Could it be said that “the Sandy Creek/Charleston tension brings out the best in everybody?”
Perhaps that could be said, if ever there were any theological tension between those two groups. A narrative has arisen to say that the Sandy Creek stream of Baptists believed in the moral ability of unregenerate men to respond to the gospel, conditional election, and that they denied God’s effectual grace for the salvation of His chosen people.
The Principles of Faith of the Sandy Creek Association, however, say otherwise:
III. That Adam fell from his original state of purity, and that his sin is imputed to his posterity; that human nature is corrupt, and that man, of his own free will and ability, is impotent to regain the state in which he was primarily placed.
IV. We believe in election from eternity, effectual calling by the Holy Spirit of God, and justification in his sight only by the imputation of Christ’s righteousness. And we believe that they who are thus elected, effectually called, and justified, will persevere through grace to the end, that none of them be lost.

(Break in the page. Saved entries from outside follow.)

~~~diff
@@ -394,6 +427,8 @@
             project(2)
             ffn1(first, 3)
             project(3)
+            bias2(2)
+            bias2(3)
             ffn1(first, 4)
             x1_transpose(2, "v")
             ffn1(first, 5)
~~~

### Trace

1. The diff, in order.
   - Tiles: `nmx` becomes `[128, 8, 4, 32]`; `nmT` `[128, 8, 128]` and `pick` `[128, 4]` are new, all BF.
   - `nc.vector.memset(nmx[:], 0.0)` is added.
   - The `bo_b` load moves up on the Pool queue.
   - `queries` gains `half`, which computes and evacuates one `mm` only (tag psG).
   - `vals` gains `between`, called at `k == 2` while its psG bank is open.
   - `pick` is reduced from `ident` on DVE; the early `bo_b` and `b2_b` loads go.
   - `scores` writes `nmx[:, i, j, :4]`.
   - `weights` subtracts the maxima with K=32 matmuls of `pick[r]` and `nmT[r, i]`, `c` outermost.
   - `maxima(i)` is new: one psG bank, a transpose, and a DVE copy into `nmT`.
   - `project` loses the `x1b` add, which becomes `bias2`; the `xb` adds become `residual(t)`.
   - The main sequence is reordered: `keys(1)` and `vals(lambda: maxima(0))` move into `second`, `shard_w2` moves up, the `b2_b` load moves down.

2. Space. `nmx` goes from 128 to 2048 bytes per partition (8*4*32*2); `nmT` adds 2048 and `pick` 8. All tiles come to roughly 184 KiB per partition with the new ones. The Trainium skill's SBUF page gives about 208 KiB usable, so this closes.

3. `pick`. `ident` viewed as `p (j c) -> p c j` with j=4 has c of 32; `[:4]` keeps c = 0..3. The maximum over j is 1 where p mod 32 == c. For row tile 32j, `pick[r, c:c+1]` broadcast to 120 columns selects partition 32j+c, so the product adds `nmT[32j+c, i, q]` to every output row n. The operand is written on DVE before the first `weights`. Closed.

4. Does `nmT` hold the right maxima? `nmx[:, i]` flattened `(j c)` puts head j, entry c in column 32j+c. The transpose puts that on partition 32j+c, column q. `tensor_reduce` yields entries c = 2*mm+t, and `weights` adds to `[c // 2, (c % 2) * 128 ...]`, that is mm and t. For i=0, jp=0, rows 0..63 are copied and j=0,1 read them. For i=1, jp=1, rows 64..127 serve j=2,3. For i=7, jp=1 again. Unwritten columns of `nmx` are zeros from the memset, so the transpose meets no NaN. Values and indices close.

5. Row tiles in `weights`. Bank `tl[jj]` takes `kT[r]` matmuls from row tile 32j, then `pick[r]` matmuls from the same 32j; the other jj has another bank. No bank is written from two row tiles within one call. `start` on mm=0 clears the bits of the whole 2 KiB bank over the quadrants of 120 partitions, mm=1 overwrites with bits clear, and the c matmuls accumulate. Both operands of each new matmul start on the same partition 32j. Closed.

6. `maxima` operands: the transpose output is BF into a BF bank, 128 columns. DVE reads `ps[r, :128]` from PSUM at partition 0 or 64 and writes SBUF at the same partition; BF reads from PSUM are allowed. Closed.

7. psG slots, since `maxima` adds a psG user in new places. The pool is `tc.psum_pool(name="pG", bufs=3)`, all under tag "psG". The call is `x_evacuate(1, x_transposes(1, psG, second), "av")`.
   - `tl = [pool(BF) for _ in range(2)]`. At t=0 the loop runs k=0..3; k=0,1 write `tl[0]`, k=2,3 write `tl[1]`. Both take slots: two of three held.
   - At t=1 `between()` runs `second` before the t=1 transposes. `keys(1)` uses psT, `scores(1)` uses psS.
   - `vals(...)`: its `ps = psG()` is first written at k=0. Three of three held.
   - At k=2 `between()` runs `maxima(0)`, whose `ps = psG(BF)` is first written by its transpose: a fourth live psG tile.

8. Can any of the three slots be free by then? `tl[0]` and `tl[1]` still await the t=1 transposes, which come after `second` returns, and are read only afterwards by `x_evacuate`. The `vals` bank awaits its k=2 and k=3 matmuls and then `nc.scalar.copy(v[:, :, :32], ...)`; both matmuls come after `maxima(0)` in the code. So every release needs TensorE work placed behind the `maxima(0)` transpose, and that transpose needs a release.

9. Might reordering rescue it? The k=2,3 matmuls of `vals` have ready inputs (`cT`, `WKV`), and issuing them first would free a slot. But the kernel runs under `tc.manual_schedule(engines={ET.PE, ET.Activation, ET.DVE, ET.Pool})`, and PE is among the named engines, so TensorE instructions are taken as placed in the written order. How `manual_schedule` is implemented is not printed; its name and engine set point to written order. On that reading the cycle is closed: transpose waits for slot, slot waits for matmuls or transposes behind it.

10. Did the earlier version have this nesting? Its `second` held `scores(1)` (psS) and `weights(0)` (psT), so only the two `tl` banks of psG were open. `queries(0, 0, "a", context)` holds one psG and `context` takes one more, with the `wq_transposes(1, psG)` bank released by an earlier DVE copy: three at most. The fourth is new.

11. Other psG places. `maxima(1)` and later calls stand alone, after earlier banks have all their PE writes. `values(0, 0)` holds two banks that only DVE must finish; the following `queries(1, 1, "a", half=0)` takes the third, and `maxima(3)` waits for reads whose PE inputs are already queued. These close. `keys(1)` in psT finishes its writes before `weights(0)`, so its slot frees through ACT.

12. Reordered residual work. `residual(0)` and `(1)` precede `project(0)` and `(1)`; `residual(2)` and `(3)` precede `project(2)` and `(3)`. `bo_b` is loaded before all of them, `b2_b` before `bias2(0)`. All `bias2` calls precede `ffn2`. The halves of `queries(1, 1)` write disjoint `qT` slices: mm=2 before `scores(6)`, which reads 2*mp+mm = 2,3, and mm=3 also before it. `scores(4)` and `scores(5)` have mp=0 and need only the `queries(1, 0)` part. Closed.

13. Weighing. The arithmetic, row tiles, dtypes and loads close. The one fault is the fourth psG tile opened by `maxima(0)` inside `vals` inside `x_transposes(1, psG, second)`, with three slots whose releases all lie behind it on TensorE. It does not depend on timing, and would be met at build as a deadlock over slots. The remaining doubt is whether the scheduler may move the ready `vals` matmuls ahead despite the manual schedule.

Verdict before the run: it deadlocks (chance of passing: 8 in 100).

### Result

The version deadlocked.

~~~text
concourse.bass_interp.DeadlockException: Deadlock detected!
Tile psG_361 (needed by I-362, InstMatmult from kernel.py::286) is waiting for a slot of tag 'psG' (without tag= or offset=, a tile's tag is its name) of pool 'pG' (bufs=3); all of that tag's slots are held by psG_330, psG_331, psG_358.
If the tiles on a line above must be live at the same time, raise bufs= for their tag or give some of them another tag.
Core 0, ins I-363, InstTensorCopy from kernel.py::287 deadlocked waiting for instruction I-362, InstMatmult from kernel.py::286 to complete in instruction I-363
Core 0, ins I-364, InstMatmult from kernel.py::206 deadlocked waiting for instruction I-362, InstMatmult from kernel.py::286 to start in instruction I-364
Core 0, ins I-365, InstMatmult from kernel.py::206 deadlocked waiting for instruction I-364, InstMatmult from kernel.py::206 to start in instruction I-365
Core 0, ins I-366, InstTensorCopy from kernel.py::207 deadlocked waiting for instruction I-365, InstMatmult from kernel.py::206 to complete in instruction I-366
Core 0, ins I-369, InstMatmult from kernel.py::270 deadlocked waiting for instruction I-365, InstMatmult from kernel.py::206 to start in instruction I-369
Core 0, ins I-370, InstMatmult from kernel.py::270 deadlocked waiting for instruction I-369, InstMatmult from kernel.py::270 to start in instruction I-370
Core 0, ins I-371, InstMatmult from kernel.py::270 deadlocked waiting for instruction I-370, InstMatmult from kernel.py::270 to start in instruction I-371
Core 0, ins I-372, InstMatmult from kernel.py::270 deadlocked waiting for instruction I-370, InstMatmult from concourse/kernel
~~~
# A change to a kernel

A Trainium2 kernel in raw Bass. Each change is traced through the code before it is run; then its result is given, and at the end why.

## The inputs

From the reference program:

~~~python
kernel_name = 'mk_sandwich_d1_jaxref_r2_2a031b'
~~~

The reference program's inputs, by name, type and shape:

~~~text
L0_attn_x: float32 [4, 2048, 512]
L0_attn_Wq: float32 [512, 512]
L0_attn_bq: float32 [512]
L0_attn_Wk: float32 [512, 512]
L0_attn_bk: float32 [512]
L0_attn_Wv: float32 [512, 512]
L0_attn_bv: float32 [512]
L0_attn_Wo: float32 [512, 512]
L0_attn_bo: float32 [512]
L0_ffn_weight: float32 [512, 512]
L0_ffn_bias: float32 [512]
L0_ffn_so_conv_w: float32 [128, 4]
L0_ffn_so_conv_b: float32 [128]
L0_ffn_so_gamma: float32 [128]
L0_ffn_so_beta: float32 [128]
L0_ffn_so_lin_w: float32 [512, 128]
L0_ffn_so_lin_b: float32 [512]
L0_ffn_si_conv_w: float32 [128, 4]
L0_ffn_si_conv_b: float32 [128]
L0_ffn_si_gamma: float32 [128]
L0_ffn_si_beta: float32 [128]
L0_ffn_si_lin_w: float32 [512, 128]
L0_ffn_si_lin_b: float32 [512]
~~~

These articles of faith are thoroughly Calvinistic, growing out of the old federal theology of our English Baptist forebears. The Calvinistic Baptist John Gano, from the Charleston stream, said that the Separate Baptists of Sandy Creek had “the root of the matter,” meaning that they had a biblical doctrine of conversion and a theology to support it. According to biographer Terry Wolever, Gano “did not see so much of a doctrinal problem with the Separates” and that “he reflected the general sentiment of the Particular Baptists towards the Separates” (The Life and Ministry of John Gano 304).
Dr. Paige Patterson has acknowledged the tendency to overstate the case when distinguishing between the Sandy Creek and Charleston traditions. In his dialogue on election with Dr. Al Mohler at the 2006 Southern Baptist Convention’s Pastors’ Conference, Patterson said, “The Sandy Creek tradition was … less Calvinistic, though, to be perfectly fair about the whole matter, it was certainly a long way from being Arminian, because the Sandy Creek statement of faith has a very Calvinistic strain to it also.”
It seems there never was any soteriological “tension” between these two great traditions of Baptist life.